Potentially there is a vast amount of utilisation data available. Ideally data is required that shows the current utilisation of all components of the IT Infrastructure, minute-by-minute, hour-by-hour, day-by-day etc. However after a period of time, for example one week, the minute-by-minute utilisation data will no longer be required. Similarly after one month, the previous month's hour-by-hour data is not required. However even one year later the average daily utilisation of each component, or service transaction throughput rate and average response times may be required.
So in the collection of the utilisation data, there need to be facilities to enable data to be consolidated or refined, so that data can be deleted as it becomes out-of-date.
The utilisation data needs to be recorded for each component and service, and examples of utilisation data are shown in Table 6.1
| Technology | Example metrics available for collection | ||
| Mainframe | CPU utilisation | Paging rates | I/Os per second |
| Application | No of transactions | Response times | |
| UNIX server | CPU utilisation | Memory utilisation | No of processes |
| Middleware | Average queue lengths | No of transactions serviced | |
| Network | Bandwidth utilisation | No of connections | Error rates |
| Database | Shared memory utilisation | No of queries per second | |
| PC Client | CPU utilisation | Memory utilisation | |
Table 6.1 - Example utilisation data
Capacity Management stores data that is relevant to the IT systems, services and the Customers.
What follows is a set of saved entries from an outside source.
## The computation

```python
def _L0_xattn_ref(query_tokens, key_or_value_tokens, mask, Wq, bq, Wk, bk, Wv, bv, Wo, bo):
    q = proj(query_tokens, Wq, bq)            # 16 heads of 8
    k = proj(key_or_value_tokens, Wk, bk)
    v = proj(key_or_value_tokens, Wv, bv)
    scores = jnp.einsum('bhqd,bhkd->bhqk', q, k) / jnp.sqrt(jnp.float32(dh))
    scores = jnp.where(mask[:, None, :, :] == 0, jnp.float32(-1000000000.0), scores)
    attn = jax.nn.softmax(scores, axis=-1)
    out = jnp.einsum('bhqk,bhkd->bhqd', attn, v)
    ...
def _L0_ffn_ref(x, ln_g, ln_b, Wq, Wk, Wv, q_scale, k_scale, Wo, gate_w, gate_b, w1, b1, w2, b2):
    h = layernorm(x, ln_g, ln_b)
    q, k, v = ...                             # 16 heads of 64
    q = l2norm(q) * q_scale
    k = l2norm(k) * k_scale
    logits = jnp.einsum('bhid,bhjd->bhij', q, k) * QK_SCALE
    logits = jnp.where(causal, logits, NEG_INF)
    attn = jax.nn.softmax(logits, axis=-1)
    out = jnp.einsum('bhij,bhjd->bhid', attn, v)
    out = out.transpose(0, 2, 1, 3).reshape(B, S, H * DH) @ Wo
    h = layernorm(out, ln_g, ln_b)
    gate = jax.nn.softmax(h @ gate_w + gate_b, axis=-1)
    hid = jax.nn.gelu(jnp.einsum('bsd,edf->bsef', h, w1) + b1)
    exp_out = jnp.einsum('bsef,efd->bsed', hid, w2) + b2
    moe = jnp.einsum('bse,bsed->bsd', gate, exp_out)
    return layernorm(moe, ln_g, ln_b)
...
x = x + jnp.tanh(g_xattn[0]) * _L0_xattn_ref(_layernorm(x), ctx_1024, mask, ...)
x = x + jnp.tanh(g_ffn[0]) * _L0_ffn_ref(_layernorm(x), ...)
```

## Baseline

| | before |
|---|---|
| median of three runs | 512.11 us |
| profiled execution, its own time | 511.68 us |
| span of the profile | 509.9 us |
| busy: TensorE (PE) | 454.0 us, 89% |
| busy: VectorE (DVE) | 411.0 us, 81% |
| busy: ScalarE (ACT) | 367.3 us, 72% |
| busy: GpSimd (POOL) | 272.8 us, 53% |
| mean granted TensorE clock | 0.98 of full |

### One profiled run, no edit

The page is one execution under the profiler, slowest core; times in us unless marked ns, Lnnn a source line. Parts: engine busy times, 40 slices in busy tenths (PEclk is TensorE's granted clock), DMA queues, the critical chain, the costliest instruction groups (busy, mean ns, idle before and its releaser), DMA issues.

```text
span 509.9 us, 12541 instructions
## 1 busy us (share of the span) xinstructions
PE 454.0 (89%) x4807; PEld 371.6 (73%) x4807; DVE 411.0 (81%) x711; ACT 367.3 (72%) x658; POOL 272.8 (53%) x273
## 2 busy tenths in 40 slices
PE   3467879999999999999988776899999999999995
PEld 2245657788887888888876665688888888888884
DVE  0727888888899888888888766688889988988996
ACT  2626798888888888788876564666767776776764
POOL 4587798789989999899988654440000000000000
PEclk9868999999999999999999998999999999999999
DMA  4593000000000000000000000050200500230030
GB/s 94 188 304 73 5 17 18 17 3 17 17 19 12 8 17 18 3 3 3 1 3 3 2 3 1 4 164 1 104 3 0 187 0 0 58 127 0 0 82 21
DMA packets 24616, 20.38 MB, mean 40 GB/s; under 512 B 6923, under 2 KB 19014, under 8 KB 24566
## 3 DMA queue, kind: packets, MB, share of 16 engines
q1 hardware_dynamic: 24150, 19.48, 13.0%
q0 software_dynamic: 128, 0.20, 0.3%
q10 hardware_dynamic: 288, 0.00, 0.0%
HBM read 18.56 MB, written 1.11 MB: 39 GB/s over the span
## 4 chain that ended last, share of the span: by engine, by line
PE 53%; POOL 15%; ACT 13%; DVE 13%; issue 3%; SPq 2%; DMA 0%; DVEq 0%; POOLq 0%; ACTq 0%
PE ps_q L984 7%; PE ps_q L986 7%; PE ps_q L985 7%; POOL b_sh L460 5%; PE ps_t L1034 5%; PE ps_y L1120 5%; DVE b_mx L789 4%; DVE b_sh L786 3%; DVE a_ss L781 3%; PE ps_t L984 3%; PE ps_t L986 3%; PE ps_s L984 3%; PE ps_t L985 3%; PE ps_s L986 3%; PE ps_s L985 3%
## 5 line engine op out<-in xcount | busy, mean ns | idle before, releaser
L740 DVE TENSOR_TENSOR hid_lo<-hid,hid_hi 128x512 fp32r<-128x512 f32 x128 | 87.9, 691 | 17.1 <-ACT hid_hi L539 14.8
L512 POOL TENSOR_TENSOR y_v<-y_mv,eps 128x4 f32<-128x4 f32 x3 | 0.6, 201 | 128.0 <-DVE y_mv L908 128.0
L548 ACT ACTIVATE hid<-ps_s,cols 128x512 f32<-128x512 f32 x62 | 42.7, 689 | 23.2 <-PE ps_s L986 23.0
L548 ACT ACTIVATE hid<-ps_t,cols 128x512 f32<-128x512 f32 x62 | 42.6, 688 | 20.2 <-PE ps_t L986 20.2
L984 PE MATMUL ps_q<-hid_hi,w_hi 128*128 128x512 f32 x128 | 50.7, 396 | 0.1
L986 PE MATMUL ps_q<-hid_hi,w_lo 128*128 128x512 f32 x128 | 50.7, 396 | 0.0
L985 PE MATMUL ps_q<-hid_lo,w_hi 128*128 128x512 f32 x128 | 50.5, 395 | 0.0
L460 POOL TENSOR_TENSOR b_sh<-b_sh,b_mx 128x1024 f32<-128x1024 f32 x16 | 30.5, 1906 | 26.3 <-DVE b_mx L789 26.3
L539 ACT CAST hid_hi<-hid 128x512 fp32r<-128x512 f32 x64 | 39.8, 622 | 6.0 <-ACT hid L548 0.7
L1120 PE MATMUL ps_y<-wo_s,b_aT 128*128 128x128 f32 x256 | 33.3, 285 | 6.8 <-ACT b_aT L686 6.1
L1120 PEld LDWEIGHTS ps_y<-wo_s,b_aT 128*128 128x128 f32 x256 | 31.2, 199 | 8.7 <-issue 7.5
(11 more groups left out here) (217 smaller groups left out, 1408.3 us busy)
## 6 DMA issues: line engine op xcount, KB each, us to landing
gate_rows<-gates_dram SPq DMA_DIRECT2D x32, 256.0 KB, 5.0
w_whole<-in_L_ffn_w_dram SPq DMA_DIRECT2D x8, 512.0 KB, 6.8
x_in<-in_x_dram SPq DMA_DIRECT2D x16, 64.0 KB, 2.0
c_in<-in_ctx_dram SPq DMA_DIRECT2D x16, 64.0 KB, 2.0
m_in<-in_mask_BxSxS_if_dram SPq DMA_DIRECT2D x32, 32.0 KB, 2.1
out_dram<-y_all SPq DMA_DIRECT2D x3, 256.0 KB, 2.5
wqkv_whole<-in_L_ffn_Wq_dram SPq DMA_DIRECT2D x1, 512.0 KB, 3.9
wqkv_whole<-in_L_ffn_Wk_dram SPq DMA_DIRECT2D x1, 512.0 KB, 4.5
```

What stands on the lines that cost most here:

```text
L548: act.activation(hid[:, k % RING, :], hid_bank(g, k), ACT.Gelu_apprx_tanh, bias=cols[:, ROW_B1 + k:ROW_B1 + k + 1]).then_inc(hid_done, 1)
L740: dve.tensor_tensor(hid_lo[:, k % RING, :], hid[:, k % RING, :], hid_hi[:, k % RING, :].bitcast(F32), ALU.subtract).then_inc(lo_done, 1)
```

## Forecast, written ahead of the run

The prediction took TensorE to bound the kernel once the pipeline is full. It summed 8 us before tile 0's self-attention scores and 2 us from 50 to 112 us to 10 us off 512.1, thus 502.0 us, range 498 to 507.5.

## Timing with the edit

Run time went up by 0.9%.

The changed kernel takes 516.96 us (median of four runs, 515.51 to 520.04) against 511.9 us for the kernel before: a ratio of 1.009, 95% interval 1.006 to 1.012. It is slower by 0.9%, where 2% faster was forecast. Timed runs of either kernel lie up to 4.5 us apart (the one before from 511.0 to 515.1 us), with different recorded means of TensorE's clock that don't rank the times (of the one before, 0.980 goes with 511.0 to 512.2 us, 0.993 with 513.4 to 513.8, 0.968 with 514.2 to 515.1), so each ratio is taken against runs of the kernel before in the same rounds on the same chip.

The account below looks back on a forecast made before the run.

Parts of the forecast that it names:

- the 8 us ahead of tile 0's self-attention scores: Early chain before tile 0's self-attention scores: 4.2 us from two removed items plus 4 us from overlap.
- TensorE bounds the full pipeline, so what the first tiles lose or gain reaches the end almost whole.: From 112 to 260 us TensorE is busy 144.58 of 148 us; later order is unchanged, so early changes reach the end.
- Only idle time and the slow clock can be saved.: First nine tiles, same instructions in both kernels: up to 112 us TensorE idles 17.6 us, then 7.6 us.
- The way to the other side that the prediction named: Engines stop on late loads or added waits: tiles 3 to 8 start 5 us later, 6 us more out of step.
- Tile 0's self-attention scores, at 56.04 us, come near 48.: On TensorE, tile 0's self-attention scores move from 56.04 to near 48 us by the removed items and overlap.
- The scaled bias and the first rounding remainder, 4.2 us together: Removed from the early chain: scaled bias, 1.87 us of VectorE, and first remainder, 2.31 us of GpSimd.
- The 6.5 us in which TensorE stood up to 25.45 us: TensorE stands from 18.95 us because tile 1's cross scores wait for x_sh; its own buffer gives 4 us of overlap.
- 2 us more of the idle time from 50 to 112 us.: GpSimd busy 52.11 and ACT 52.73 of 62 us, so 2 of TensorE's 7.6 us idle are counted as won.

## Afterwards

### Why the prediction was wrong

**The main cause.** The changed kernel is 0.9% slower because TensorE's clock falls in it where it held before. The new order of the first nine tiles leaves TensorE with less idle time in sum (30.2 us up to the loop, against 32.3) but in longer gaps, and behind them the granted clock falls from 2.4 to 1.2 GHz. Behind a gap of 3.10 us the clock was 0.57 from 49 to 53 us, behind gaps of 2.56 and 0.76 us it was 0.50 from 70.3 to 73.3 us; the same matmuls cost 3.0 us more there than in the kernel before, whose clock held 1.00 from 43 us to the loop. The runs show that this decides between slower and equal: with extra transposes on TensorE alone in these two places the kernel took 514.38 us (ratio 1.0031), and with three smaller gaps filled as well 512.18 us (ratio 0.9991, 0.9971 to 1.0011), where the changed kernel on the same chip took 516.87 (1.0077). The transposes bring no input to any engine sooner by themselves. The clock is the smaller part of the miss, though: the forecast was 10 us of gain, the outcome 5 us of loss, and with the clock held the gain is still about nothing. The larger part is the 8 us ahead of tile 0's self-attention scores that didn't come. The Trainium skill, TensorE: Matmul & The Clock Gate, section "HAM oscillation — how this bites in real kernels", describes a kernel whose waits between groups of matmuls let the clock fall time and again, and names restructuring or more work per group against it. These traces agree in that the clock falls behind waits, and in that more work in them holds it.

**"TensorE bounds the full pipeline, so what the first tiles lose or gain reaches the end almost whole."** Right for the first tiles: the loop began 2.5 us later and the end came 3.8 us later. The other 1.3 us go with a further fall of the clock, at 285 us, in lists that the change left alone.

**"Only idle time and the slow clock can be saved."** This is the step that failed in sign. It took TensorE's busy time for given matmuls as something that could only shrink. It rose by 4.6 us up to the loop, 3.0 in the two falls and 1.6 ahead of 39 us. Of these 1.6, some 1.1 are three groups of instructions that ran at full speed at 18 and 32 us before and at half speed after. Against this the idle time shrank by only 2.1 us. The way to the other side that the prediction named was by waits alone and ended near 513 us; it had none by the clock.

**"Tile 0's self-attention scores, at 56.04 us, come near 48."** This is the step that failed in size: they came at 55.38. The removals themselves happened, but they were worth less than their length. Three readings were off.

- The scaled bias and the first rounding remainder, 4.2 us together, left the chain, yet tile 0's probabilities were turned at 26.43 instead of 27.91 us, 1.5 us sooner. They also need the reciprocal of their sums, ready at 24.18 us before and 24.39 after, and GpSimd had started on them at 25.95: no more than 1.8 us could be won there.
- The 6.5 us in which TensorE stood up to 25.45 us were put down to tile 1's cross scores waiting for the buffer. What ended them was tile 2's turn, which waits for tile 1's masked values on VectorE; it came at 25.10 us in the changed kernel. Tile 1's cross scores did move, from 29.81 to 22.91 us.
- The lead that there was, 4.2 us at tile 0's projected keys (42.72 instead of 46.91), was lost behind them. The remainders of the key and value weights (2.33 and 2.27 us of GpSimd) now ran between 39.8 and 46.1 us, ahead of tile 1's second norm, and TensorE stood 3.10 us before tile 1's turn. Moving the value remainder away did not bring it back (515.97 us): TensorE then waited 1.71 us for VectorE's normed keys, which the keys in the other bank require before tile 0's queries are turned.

There are many hardware and software tools that monitor systems and store performance data across all technology types and Infrastructure components. Some are free utilities within a hardware product, while others form part of a larger systems management tool set. It is important that any tool is chosen based on the data requirements of the Capacity Management process to be implemented.
The aim of a CDB is to provide the relevant Capacity and performance information to the appropriate sub-processes of Capacity Management. In addition, these reports could be used by a number of the other Service Management processes. This information is provided through various reports.
For each Infrastructure component there should be a team of technical staff responsible for its control and management, and management staff who are responsible for the overall service. Reports must be produced to illustrate how the service and its constituent components are performing and how much of its maximum Capacity is being used.
Reports that show management and technical staff when the Capacity and performance of a particular component or service becomes unacceptable are also a required output from a CDB. Exceptions can be set for any component, service or measurement that is stored within a CDB. An example exception may be that CPU percentage utilisation for a particular server has breached 70 % for three consecutive hours, or that the hit rate from Users exceeded all expectations.
In particular, exception reports are of interest to the SLM process in determining whether the targets in SLAs have been breached. Also the Incident and Problem Management processes may be able to use the exception reports in the resolution of Incidents and Problems.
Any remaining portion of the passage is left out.